Guiding a proposal from bid to win can often feel like playing a game of poker. The stakes are high, yet you can’t choose when the RFP will drop, or how much time you have to respond, or who you will bid against – that is all just the luck of the draw. You can, however, choose how you play your hand - and how you play your hand is how today’s proposals are won or lost.
How do you put the odds in your team’s favor? Let’s explore how to position your team for the win.
In the game of poker, stacking the deck, or locating specific cards and using an overhand shuffle to place them on the top of the deck, is against the rules. In the proposal game, however, stacking the deck is your goal.
For example, your opportunity assets, such as customer information and intelligence, have been located by your sales team. Yet, often times, a gap lies between sales and proposal teams which thwarts the placing of those assets where your proposal team can easily access them.
Your opportunity assets are critical to writing a winning proposal; they justify your bid decision, define your win strategy, and support your writing tactics. Using technology to automatically bridge this gap stacks the deck in your team’s favor. For example, you can skip the manual download and data entry and import opportunity information into your pipeline for instant access.
You can even skip the email and automatically notify your team when an opportunity is under consideration. As the bid and strategy discussion evolves, you can automatically capture and dynamically share updates with your CRM.
By bridging the gap, you automatically share the details your team needs to write to your win strategy. By bridging the gap, you’ll fly through reviews with comments focused on strengthening your proposal, not rewriting it.
The RFP has dropped, and winning proposal teams have two time-saving aces in the hole, two advantages that will influence the win in your favor. Your content library, complete with reusable answers and comprehensive overviews is your first ace in the hold.
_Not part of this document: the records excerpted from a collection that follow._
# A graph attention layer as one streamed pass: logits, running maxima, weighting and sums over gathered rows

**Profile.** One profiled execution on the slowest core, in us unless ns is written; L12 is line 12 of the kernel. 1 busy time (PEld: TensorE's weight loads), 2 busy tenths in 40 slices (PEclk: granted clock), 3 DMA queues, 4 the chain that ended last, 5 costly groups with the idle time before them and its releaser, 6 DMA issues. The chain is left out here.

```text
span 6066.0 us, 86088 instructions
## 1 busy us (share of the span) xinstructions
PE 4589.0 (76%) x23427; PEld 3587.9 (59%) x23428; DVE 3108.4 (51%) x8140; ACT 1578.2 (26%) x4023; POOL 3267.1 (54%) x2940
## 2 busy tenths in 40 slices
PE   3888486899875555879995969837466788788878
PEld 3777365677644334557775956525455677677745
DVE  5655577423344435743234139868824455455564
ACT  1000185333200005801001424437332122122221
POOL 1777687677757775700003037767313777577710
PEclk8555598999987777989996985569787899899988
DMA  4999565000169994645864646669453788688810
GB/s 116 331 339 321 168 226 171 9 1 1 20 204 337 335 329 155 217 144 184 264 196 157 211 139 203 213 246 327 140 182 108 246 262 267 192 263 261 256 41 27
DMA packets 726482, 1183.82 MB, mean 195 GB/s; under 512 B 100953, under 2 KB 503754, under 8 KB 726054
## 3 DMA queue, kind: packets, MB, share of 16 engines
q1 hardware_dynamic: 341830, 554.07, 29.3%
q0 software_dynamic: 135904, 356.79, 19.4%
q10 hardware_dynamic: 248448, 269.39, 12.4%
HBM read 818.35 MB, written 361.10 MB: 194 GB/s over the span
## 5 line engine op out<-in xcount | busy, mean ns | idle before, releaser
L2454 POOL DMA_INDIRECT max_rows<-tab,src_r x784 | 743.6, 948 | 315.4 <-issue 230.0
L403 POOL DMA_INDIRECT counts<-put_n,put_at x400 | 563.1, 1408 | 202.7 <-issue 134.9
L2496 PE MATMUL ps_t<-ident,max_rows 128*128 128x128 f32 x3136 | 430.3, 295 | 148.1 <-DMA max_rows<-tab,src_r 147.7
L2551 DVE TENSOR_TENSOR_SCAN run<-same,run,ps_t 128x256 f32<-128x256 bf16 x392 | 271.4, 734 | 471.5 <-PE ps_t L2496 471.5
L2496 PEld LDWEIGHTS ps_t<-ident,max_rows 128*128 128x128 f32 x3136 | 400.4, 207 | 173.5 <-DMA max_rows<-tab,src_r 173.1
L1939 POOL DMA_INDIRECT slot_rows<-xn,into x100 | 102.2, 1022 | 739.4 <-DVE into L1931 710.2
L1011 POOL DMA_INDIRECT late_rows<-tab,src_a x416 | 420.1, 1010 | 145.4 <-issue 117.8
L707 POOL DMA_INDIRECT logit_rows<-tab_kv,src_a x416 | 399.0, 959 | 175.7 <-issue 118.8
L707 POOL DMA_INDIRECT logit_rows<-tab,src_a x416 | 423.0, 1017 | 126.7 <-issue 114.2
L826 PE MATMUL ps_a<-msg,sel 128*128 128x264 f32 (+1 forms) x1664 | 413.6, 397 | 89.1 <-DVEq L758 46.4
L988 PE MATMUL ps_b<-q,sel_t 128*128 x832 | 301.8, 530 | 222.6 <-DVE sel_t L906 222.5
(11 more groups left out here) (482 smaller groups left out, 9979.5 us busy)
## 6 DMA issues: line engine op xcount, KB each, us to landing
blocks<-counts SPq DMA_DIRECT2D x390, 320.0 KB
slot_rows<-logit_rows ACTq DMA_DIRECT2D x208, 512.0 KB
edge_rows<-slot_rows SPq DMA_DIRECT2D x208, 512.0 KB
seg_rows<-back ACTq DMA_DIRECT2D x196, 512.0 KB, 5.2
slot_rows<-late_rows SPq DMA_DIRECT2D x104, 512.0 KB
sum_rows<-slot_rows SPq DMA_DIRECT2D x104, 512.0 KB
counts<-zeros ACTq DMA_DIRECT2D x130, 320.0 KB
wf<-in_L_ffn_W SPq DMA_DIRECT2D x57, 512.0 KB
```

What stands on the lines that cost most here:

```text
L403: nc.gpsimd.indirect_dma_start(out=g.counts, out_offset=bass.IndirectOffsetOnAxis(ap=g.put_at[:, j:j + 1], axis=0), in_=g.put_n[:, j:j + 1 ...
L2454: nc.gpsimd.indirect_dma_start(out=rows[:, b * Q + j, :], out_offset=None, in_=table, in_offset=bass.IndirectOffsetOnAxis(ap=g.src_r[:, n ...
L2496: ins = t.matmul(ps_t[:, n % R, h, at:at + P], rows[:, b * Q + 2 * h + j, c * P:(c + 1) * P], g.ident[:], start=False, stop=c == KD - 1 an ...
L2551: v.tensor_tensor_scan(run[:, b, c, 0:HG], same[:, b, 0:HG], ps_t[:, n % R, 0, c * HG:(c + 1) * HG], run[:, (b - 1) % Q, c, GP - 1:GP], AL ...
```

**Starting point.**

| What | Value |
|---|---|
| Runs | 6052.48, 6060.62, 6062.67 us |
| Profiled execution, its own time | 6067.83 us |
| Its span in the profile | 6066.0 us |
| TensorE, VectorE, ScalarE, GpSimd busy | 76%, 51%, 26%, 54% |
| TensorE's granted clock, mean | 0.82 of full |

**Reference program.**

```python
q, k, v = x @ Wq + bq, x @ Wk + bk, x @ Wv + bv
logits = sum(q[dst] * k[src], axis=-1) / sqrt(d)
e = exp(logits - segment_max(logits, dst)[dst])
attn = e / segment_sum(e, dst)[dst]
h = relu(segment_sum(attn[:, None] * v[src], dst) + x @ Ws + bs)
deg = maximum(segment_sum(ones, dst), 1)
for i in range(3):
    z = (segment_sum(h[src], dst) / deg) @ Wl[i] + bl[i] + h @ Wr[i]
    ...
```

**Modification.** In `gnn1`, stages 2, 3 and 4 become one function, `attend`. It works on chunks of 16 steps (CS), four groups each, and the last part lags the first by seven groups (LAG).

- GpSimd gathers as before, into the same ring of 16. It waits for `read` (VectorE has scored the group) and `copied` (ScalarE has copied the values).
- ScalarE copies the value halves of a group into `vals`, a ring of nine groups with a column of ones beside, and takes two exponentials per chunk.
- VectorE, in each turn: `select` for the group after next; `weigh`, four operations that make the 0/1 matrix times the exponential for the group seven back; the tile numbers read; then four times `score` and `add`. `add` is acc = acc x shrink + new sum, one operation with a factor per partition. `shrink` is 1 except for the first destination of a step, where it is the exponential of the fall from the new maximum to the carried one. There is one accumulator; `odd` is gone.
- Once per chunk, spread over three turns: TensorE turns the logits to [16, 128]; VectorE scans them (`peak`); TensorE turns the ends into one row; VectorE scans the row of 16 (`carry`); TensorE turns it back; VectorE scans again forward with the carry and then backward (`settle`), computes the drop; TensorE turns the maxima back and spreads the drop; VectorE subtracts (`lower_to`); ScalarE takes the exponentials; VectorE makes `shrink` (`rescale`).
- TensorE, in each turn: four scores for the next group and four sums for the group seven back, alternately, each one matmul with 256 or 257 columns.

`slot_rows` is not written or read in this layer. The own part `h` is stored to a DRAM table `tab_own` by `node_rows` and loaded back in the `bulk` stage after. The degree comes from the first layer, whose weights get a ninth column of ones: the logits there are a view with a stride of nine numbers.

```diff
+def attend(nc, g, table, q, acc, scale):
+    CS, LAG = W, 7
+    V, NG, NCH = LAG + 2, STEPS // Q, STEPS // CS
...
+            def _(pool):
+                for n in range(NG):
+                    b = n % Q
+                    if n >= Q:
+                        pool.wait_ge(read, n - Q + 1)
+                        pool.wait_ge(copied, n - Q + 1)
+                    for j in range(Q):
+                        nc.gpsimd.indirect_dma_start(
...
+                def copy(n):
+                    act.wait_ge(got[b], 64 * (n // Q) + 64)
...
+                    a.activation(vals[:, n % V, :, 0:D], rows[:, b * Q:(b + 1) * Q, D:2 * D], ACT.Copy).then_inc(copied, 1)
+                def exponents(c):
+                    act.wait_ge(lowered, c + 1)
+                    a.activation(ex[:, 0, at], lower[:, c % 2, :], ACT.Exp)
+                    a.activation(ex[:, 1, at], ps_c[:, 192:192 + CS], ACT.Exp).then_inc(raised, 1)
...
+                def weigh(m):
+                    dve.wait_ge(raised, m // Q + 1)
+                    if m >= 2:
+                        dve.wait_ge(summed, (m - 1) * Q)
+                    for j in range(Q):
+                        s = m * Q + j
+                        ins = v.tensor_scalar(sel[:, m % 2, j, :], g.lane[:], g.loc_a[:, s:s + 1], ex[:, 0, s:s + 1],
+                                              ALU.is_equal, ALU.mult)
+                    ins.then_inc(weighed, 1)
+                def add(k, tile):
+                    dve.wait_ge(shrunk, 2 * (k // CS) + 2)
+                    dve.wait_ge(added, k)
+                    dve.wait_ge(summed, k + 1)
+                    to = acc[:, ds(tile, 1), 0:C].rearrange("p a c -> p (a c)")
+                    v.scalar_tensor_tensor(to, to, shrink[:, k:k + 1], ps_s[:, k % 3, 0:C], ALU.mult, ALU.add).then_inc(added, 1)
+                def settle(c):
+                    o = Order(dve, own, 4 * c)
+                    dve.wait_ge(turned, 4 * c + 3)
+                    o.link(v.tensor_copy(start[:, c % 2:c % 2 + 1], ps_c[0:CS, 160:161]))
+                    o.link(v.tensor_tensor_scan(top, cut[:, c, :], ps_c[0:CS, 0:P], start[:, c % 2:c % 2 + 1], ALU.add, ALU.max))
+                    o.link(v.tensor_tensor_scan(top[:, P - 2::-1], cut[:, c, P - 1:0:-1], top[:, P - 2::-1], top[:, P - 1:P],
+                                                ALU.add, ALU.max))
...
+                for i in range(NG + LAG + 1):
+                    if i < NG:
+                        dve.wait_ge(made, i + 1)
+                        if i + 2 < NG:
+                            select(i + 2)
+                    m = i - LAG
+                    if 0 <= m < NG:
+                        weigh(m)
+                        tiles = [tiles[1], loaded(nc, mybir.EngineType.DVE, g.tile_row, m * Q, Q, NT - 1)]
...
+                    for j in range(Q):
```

Combined with a dynamic search for filtering, sorting, and finding the right content, it's an obvious time-saver. What your team does next, when the content library falls short, is your second ace in the hole.
When the content is lacking or more than a canned answer is required, your team must collaborate on your proposal. With the growth of the distributed workforce, and with remote work on the rise, being able to collaborate online is now critical, no matter where or when your team works.
Online team collaboration, however, is different from email and document management communication. Where online team collaboration promotes a discussion from the center, email and document management communication comes at you from all sides. For example, instead of emailing an expert a list of questions and waiting for a response, you invite the expert to the online document to work with you. Together you discuss and come to consensus, leaving more time on the clock for tailoring the proposal to your specific prospect.
The same is true for proposal reviews. For example, with an online document, reviewers review and comment together and come to consensus in a single document. You will never, ever have to worry about overwriting content and version control or reviewers accidentally commenting on the wrong document version. That also means you skip the "merge" step, the whirlwind of emails and feedback and track changes - when the review is over, your team dives right back into writing.
Any poker player will tell you that 50% of the game is mental. Proposals are no different. In fact, the mental aspect of proposals is the most crucial part of the game because you need to know how to handle short term losses in order to stay focused until the end.
Take amendments, for example. A last minute date change or requirement clarification can easily throw the team off course, requiring massive calendar coordination and perhaps securing additional expert resources. This is where your joker, your wildcard, comes into play. When you draw the joker, you have the power to remain agile, to change the game in a way that favors your team.
For example, while other teams are tracking their proposal status manually, you have centralized time and task management. That means you have a real-time task status; you know who is working, when they are done, and if there is an issue. You can see how the amendment will impact the schedule and can update your team from a centralized calendar that is dynamically linked to their Outlook Calendar.
While the competition is still chasing down task status, making phone calls and sending emails, you and your team are calmly proposing on.
Establishing a standard process and gaining adoption for it is challenging, to say the least. But when your team clearly understands how your process’s sequence of events will play out, in other words where their pieces of the puzzle fit, they are more likely to step up, move quickly, and hit deadlines. Automating portions of your process will save you time and have you coming up trumps every time, even when things don’t go as planned. And in the proposal game Murphy’s Law is always a player.
To start with, you have several process workflows to choose from, depending on the type of bid. With the click of a button, you launch your process workflow and jump-start your proposal; automatically establishing your team’s online work environment, providing team and partner access, and notifying everyone the game is afoot.
Throughout your process, your automated workflow coordinates the flow of assigned tasks with automatic, and ad-hoc, notifications and alerts, keeping your team in sync and on track. For example, your workflow can automatically assign individuals to specific tasks, remind your team about a looming deadline, and forward a task for review from one person to the next. And because proposals don’t often go exactly as planned (another amendment?), you can always adjust your process workflow throughout your proposal effort to keep the work flowing.
Combine workflow with reporting, and you automatically know when a task is complete, when a milestone is at-risk, how your process performed, and how to better allocate resources for the next proposal.
As businesses revisit their sales goals, look ahead, and define the shape of this new business reality, they are also implying the odds, or positioning based on how they speculate their competition will play their hands. When the chips are down, teams who adopt time-saving capture and proposal management tools will raise the ante and better play the hand they're dealt.